How to use `get_or_create` when there are `FloatField` precision issues

Hi,

I was just reading the get_or_create documentation and I want to make sure I understand it correctly. I think I do, but I just wanted to consult you guys (I’m looking at you Ken, lol) to make sure my plans for a solution are not missing something.

We have a database load script that loads data from excel files that researchers submit to us. It’s been working great for awhile, but in one recent data submission, a researcher used an excel formula to calculate a value for our infusion_rate field in our Animal model (a FloatField).

A curator loaded some of the data prematurely (before resolving issues from one of the sheets in the file) and that’s a supported MO. In practice, up until now, all they should need to do is re-run the load script, since all of the load operations use get_or_create (so that existing records are not duplicated).

However, every row on that one sheet with the infusion rate column generates an IntegrityError because the value saved in the database and the one computed by the excel formula differ just slightly, e.g.:

  • 0.11583011583011583 (from the excel formula)
  • 0.115830115830116 (from the database)

For this field, I could change it to a DecimalField and set a number of decimal places for the FloatField, but the loading code I’m dealing with handles multiple fields, and the values in some fields cannot be solved using static decimal places applied to the fields. These are fields that need a scientific mechanism like “significant figures” (where [using a rough example], the values 1230000000000.0 and 0.0000000000000123 each have 3 significant figures).

From what I understood from the documentation, the way I could apply significant figures (e.g. 3 significant figures) to a get_or_create would be to use a filter that does something like infusion_rate__gte=0.115, infusion_rate__lte=0.116, and then use the defaults argument to get_or_create to supply the value in the event of creation, e.g. get_or_create(**kwargs, defaults={"infusion_rate": 0.11583011583011583}).

Note, the above is a rough example. I know that without the decimal places set, the above code could lead to IntegrityErrors. I’m just intending to confirm that this is how to account for precision issues in a get_or_create for fields to which a decimal place limit cannot be applied. I intend to refine the code in the example above to implement a more comprehensive solution.

I already have code for handling significant figures that I could use to pre-process the values before the get_or_create such that it would round to X significant digits before a value is ever loaded, in which case, my understanding is that I wouldn’t need the filter before the get_or_create, but is there any way to apply that sort of rounding to a FloatField as a setting itself (because my search came up dry)? Unfortunately, that code would sit on top of the model definition (i.e. in our loading code). It would be nice if there was a more integrated way to support it. I suppose I could write a clean method that checks the significant figures though.

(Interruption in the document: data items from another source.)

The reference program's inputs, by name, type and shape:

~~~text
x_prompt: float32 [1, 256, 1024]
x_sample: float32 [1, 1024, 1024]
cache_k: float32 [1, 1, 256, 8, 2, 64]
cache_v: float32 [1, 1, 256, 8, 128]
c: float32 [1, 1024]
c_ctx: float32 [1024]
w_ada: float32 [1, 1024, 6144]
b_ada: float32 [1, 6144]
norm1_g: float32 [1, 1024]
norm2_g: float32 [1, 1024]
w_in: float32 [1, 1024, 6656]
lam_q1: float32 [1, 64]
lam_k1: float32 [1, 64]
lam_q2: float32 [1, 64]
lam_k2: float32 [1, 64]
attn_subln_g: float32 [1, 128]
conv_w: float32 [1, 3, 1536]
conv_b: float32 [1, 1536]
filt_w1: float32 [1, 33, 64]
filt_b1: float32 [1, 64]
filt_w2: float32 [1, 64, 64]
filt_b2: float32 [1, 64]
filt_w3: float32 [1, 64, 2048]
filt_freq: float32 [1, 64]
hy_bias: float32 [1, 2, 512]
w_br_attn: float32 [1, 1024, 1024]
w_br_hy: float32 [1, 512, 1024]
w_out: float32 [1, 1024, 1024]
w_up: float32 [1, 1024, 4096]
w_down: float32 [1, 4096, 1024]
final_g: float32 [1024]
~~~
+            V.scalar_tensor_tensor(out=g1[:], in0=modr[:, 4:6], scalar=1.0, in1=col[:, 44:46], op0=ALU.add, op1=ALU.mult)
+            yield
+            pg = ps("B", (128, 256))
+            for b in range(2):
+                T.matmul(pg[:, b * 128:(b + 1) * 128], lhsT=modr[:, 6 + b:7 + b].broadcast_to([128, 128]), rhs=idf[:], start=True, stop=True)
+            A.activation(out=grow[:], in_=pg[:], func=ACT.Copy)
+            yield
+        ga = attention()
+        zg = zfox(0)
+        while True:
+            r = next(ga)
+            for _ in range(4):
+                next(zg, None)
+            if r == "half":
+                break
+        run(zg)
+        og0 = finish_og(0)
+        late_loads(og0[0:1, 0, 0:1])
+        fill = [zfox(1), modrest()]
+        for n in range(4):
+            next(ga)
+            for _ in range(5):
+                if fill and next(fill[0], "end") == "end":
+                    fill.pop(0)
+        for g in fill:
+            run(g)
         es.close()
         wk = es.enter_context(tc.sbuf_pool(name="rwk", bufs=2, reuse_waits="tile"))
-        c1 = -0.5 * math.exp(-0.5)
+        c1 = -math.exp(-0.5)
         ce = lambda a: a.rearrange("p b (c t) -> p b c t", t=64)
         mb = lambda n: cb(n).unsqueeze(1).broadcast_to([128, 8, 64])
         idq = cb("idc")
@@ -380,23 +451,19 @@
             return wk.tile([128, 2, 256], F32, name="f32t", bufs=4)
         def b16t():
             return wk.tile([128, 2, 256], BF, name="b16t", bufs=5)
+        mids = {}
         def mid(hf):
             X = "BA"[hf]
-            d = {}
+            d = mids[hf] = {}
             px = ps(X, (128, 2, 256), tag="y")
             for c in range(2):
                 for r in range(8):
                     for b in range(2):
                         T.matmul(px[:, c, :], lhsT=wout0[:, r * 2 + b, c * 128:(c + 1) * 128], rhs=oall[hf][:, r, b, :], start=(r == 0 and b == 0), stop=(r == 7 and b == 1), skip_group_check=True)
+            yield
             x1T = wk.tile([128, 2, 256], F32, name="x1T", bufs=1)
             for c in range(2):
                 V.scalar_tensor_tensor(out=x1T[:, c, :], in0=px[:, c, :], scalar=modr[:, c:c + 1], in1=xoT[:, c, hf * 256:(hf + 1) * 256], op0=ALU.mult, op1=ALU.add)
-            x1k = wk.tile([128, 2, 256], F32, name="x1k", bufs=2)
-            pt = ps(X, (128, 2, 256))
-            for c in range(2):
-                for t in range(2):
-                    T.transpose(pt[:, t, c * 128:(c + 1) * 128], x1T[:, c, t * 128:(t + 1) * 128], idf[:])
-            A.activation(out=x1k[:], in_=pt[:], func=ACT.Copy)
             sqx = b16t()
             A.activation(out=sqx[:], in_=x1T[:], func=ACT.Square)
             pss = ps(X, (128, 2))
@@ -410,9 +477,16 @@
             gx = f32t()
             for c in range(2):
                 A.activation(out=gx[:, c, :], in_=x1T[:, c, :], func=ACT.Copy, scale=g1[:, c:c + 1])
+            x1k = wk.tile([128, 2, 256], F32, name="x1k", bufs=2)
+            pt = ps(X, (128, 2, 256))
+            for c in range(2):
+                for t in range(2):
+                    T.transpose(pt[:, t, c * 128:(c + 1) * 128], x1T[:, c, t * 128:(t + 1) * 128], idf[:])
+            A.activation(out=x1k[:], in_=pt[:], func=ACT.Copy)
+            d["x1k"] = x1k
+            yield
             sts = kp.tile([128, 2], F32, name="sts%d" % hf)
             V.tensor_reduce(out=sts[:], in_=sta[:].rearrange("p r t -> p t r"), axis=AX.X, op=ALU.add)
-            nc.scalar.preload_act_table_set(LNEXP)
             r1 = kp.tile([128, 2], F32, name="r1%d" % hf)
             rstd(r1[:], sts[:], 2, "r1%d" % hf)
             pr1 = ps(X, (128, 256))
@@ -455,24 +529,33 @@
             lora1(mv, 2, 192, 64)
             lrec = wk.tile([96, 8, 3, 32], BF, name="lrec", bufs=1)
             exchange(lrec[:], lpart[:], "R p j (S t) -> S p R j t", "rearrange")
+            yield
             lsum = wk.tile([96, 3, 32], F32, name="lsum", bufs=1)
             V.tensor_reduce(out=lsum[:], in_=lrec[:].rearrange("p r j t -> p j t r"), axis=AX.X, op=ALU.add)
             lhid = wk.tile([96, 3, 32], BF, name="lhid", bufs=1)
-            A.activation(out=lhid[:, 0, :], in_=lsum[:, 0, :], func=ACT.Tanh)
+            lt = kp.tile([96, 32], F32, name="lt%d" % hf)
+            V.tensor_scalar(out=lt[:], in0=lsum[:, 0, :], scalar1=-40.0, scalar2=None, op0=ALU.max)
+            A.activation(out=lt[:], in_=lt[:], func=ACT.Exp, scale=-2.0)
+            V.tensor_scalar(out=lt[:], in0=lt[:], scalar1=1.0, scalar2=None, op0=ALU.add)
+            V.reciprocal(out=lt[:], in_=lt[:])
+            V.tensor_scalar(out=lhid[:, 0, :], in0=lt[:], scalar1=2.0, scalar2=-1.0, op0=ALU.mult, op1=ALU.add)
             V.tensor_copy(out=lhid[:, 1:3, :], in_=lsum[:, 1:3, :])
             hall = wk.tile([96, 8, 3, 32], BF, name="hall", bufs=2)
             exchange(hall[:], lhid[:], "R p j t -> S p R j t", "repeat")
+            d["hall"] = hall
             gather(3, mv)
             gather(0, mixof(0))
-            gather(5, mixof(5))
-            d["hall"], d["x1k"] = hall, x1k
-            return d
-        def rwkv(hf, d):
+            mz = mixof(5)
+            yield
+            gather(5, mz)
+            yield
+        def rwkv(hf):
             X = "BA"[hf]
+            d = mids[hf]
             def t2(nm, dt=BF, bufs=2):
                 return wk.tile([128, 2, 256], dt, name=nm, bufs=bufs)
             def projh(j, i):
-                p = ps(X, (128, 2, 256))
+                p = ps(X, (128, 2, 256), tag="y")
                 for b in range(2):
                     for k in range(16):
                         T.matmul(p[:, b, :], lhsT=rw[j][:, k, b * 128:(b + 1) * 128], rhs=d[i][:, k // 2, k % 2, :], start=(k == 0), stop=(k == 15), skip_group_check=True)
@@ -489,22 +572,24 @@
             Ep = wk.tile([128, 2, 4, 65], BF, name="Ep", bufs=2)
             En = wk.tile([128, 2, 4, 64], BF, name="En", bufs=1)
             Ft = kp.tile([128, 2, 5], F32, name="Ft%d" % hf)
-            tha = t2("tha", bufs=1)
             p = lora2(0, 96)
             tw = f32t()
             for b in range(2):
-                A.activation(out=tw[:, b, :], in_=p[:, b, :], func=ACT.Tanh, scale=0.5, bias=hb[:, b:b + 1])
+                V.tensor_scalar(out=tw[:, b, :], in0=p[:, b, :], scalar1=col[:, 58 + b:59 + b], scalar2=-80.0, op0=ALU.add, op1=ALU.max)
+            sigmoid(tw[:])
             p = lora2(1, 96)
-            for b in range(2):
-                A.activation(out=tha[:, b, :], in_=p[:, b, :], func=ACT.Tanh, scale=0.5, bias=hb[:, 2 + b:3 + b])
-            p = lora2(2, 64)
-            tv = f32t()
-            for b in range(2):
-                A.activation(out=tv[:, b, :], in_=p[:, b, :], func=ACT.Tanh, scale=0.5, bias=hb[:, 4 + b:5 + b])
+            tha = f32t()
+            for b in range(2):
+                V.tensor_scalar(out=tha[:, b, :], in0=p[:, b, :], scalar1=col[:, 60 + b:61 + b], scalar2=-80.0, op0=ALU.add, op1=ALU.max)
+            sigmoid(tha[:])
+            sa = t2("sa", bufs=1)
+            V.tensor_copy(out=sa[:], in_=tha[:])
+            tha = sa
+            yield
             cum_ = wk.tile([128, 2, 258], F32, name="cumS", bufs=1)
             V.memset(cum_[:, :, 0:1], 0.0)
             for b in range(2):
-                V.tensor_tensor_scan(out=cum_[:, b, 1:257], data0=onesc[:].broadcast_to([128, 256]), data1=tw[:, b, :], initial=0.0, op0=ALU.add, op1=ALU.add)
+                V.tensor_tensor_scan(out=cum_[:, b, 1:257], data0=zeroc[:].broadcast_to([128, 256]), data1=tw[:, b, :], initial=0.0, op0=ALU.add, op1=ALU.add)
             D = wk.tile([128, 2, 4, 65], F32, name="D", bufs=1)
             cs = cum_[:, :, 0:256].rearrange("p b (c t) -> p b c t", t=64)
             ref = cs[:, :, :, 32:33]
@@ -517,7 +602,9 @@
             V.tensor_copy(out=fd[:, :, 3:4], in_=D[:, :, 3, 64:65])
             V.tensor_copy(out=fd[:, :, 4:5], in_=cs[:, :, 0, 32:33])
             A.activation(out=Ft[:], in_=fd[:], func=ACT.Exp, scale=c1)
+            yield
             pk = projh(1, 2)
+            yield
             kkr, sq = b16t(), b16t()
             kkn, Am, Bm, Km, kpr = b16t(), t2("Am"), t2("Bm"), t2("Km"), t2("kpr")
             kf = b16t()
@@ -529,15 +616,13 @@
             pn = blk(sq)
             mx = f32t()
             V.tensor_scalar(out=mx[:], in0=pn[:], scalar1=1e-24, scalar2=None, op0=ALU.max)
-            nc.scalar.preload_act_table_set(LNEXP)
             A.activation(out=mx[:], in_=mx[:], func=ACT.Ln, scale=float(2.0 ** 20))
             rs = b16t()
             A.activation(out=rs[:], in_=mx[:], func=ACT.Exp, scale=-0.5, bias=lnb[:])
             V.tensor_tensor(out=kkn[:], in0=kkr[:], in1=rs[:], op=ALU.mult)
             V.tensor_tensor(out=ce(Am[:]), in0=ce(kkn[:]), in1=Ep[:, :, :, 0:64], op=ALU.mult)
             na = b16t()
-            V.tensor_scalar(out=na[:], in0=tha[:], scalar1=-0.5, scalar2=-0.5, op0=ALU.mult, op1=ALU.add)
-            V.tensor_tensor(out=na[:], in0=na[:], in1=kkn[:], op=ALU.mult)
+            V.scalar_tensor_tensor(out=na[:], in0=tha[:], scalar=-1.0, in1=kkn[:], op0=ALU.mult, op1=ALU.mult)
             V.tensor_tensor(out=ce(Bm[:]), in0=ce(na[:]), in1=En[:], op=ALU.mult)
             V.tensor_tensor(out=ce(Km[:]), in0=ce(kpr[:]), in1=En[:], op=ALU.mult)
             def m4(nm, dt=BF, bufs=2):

I found some geographic database functions that have support for significant digits (aka significant figures), and I found a database Round function that uses the term “precision” (which is an overloaded term: the geographic docs use it for sig. dig., but Round uses it for decimal places). None of that appears to be generically applicable to FloatFields for significant figures.

Anything I’m missing?

<conjecture>

In Django? You could try creating a subclass of FloatField with a set of custom functions for get_prep_value, get_db_prep_value, to_python, etc, as necessary to do the rounding.
(I have no idea whether this would be helpful if you’re using something like “bulk_create” or “bulk_update” - I don’t know what the level of interaction would be in that situation.)

In the database itself? You could create a set of triggers to edit the fields (both ways - in and out).

Or, depending upon your needs for using this data beyond simply storing it, you could try using a decimal floating point format. (See pgDecimal2: decimal64 and decimal128 data types / PostgreSQL Extension Network for a PostgreSQL implementation.)

Or, you could implement your own decimal floating point format in Django and store it in any way you find appropriate.
</conjecture>

(Sorry, I don’t have any current knowledge in this area. The last time I worked with a decimal floating point format was probably 1985?)